- Directed by: George Archainbaud Tommy Atkins (assistant)
- Written by: Louis Weitzenkorn
- Screenplay by: Louis Stevens Eddie Welch
- Produced by: William LeBaron
- Starring: Ricardo Cortez Mary Astor John Halliday
- Cinematography: Nicholas Musuraca
- Edited by: Archie Marshek
- Music by: Max Steiner
- Production company: RKO Radio Pictures
- Distributed by: RKO Radio Pictures
- Release date: December 1931 (New York);
- Running time: 67 minutes
- Country: United States
- Language: English

= Men of Chance =

1931 film

Men of Chance is a 1931 American pre-Code drama film directed by George Archainbaud, starring Ricardo Cortez, Mary Astor, and John Halliday.

==Plot==
A destitute Marthe Preston is in dire straits in Paris until gambler Richard Dorval comes to her aid. In gratitude, she agrees to a scheme of Dorval's to seduce and wed his rival, "Diamond Johnny" Silk, then help ruin Johnny's horse-racing business interests.

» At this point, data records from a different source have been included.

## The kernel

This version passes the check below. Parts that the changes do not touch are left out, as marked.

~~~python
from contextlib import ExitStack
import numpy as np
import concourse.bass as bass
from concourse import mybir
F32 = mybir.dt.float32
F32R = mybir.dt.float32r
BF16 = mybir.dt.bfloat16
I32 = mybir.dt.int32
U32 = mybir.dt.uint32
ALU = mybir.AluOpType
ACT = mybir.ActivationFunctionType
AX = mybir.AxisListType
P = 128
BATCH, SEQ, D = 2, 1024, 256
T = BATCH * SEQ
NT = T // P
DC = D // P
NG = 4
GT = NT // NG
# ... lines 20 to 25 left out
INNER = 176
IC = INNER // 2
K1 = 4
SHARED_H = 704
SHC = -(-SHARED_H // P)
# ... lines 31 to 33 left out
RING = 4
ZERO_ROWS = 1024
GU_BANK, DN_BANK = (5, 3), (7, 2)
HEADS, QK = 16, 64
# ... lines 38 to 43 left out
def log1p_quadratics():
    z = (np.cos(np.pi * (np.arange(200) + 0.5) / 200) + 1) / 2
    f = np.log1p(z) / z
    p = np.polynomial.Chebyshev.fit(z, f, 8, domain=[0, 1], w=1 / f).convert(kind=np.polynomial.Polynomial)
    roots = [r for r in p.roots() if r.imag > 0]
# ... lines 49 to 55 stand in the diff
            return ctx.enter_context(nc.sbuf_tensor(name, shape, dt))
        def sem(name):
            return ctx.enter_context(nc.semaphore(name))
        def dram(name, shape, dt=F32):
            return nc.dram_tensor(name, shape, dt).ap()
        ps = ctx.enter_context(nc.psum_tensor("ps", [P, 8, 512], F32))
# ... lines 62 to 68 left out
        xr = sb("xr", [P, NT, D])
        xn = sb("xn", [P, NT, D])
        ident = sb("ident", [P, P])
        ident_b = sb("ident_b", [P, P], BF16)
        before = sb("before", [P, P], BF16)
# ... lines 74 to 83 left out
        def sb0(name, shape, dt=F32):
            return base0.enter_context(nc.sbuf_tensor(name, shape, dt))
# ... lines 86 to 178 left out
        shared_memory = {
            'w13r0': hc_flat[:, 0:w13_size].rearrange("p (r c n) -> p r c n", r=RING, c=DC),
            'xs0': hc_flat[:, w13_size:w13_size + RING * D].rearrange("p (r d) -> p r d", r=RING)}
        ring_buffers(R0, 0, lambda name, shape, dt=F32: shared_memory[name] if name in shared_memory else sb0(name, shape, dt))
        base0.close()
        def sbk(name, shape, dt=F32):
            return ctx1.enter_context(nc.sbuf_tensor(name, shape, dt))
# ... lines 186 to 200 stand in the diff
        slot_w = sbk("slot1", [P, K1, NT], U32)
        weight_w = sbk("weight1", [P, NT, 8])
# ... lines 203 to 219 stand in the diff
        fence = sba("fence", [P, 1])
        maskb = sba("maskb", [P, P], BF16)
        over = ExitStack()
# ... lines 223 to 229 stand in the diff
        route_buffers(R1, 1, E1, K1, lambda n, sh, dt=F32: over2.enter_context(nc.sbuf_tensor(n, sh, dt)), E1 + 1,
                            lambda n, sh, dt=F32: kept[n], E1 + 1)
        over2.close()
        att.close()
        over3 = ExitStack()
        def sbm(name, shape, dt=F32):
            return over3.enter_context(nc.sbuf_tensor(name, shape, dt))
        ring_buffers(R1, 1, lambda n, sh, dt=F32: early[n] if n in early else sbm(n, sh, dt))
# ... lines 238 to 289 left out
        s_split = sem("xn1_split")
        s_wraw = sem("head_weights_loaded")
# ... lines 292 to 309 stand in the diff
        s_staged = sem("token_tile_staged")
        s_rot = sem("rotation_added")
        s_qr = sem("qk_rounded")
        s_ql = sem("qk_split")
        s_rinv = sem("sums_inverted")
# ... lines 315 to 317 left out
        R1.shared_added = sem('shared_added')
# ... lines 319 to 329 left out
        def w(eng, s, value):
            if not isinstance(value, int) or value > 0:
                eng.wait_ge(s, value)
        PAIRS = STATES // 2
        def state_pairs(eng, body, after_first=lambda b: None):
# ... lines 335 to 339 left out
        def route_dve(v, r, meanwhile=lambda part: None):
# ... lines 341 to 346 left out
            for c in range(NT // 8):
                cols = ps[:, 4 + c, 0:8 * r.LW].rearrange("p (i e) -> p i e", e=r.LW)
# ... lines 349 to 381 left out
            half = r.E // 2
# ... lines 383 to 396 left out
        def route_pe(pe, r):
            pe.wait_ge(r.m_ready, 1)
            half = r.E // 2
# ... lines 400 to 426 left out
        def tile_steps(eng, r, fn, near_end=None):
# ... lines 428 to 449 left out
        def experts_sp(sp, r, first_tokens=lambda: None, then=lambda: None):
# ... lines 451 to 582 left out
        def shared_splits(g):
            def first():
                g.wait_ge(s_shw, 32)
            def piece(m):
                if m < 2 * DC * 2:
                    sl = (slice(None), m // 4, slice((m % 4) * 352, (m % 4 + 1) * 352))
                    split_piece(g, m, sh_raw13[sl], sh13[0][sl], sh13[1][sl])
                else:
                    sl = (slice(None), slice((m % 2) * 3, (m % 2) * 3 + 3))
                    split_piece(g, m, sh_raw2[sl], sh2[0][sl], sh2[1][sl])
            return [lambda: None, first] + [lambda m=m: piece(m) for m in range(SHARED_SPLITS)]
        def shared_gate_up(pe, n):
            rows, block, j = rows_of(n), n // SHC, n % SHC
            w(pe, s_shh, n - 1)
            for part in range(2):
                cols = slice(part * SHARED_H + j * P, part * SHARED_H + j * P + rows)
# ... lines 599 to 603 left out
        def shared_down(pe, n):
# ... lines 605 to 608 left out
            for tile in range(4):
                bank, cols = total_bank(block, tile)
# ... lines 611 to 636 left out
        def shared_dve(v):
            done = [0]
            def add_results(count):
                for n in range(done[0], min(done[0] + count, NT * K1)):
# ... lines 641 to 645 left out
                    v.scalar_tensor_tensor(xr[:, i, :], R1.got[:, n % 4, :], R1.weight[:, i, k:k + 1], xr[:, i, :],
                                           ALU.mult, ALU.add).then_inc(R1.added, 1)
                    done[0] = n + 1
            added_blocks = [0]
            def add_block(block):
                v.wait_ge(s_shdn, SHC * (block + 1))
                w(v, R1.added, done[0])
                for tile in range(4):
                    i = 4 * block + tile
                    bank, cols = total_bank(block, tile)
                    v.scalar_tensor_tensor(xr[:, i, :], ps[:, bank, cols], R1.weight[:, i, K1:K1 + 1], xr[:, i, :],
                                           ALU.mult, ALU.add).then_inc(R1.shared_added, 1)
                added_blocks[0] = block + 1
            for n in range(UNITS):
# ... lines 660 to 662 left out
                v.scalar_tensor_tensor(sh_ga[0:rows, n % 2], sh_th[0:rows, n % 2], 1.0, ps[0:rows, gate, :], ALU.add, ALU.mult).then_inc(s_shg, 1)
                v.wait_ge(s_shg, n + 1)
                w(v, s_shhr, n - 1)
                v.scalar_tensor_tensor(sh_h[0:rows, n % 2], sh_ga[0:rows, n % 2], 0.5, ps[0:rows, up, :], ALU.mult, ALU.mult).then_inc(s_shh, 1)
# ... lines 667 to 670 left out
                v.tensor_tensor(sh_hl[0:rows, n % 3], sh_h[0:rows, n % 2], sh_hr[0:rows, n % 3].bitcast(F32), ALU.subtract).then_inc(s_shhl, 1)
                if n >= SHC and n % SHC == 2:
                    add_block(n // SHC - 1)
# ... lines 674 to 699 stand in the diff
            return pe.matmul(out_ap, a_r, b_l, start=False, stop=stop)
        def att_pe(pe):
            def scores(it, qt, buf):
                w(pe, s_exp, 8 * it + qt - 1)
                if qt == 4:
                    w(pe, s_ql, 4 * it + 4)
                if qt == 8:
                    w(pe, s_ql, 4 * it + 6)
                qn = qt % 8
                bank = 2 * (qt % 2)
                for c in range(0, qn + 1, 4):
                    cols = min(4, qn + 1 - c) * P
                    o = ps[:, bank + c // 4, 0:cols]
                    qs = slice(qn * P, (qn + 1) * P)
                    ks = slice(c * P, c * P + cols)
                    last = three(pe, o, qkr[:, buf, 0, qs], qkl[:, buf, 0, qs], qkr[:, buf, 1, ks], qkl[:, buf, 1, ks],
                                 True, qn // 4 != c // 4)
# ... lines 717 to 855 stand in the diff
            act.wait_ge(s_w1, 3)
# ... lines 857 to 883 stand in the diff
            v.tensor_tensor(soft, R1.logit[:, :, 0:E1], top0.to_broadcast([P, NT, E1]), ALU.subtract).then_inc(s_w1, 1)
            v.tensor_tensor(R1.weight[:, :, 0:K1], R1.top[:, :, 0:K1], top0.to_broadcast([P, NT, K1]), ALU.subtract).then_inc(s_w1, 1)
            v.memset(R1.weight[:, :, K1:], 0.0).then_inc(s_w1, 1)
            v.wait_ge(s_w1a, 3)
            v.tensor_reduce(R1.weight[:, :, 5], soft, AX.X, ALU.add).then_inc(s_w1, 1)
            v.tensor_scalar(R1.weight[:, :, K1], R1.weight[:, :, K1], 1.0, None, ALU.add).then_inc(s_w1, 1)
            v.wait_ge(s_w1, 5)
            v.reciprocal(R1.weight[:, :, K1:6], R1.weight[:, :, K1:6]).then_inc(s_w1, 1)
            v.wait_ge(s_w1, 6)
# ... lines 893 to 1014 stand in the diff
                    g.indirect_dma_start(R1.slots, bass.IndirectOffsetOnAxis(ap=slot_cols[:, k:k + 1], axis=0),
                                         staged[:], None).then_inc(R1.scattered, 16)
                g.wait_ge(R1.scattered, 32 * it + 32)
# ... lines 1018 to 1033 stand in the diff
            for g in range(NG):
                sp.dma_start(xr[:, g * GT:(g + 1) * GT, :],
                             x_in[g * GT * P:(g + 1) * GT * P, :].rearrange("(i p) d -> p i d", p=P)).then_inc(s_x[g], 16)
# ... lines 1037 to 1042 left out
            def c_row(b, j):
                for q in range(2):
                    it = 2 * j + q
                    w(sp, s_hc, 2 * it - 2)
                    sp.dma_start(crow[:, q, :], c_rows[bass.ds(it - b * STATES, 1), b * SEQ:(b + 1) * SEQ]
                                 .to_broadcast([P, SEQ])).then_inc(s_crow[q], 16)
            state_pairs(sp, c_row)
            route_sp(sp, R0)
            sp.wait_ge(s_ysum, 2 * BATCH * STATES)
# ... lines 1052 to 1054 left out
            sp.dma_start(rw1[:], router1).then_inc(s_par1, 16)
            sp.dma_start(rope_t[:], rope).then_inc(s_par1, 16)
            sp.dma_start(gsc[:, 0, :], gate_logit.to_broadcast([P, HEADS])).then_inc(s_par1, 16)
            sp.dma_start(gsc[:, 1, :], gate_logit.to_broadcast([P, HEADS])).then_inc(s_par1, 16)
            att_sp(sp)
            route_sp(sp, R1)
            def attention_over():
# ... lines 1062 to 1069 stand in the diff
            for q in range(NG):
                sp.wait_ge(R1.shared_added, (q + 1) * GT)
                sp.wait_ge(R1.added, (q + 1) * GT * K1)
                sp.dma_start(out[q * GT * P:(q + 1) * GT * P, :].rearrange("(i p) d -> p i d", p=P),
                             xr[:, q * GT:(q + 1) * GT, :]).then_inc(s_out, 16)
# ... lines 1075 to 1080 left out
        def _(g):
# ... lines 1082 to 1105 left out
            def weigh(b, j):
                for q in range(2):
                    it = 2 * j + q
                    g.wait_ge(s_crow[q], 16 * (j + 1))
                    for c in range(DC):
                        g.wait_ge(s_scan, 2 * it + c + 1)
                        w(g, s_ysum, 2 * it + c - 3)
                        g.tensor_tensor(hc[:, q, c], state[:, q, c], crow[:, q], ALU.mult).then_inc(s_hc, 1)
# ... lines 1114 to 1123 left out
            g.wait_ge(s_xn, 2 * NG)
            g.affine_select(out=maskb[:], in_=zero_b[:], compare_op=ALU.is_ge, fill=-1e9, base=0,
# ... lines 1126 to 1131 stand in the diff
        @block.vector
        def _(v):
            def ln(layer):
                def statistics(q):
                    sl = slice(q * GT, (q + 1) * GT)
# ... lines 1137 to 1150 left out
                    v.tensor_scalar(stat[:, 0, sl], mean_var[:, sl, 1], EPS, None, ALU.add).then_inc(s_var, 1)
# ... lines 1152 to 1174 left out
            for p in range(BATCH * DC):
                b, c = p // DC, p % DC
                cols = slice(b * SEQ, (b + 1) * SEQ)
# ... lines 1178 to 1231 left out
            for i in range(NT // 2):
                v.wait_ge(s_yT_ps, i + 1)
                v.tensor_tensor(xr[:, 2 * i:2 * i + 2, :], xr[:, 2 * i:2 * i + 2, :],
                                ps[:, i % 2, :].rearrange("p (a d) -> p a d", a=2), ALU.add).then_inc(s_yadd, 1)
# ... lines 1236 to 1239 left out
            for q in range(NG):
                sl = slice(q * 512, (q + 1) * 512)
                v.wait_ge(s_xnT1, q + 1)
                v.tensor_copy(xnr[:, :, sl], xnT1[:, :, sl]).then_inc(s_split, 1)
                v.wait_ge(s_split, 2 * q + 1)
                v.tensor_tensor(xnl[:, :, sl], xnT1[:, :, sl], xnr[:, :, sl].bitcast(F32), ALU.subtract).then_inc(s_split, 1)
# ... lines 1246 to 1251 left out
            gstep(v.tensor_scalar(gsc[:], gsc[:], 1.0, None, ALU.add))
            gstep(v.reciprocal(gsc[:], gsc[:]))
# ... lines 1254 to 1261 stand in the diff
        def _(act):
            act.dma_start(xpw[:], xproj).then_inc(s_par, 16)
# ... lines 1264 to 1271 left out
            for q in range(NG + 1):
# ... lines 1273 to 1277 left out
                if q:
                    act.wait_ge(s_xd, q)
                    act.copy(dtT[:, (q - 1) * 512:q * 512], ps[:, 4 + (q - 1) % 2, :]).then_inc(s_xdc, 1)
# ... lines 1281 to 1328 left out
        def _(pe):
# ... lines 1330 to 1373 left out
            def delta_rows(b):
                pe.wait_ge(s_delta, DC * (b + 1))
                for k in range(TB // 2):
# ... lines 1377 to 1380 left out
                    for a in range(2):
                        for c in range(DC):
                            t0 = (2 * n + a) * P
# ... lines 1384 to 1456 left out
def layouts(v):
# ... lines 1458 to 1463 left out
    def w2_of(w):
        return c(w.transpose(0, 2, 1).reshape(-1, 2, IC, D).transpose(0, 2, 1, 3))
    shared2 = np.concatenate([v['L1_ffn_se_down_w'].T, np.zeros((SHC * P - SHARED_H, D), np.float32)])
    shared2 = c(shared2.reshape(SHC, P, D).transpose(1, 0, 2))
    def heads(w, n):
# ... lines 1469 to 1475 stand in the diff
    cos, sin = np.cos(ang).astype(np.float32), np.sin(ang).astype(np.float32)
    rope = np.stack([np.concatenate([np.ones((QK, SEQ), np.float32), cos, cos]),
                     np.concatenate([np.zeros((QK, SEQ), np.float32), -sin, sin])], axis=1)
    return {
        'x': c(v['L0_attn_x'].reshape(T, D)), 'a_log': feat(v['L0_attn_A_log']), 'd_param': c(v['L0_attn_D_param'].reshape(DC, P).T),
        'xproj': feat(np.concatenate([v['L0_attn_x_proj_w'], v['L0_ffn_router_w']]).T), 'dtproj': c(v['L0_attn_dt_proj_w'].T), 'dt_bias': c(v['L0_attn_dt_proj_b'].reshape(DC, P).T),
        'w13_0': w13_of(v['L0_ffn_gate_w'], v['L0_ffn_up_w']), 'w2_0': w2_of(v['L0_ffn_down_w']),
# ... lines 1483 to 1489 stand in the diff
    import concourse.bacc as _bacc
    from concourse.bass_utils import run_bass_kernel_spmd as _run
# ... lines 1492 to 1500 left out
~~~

Marthe's inside information enables Dorval and an accomplice, bookie Joe Farley, to bribe Johnny's jockeys to deliberately lose races or to help them influence the odds. Johnny learns the truth and demands she leave. Martha has fallen in love with her husband, however, so she pretends to go along with a plot to poison Johnny's horse, double-crossing Dorval and rejoicing in Johnny's triumph.

==Cast==
- Ricardo Cortez as Johnny Silk
- Mary Astor as Marthe Preston Silk
- John Halliday as Richard Dorval
- Ralph Ince as Joe Farley
- Kitty Kelly as Gertie Robbins
- James Donlan as Clark
- George Davis as The Frenchman

Uncredited:
- Herman Bing as Fritz Tannenbaum
- André Cheron as French Detective
- Jean De Briac as Hotel Manager
- Tom Herbert as One of Johnny's Bookies
- John Larkin as Black Horse Handler
- Tom McGuire as Race Track Bookie
- Frank Mills as Tony - One of Johnny's Bookies
==Critical reception==
Mordaunt Hall of the The New York Times wrote, "The acting of Mary Astor and Ricardo Cortez in the principal rôles is a triumph of mind over some pretty painful dialogue." Hall also commented that the racetrack scenes were well done and captured some of the excitement of the track.

The Film Daily gave the film a more positive review, and described it as "an unpretentious but thoroughly entertaining story", and wrote that Ricardo Cortez and Mary Astor "do some of their best work."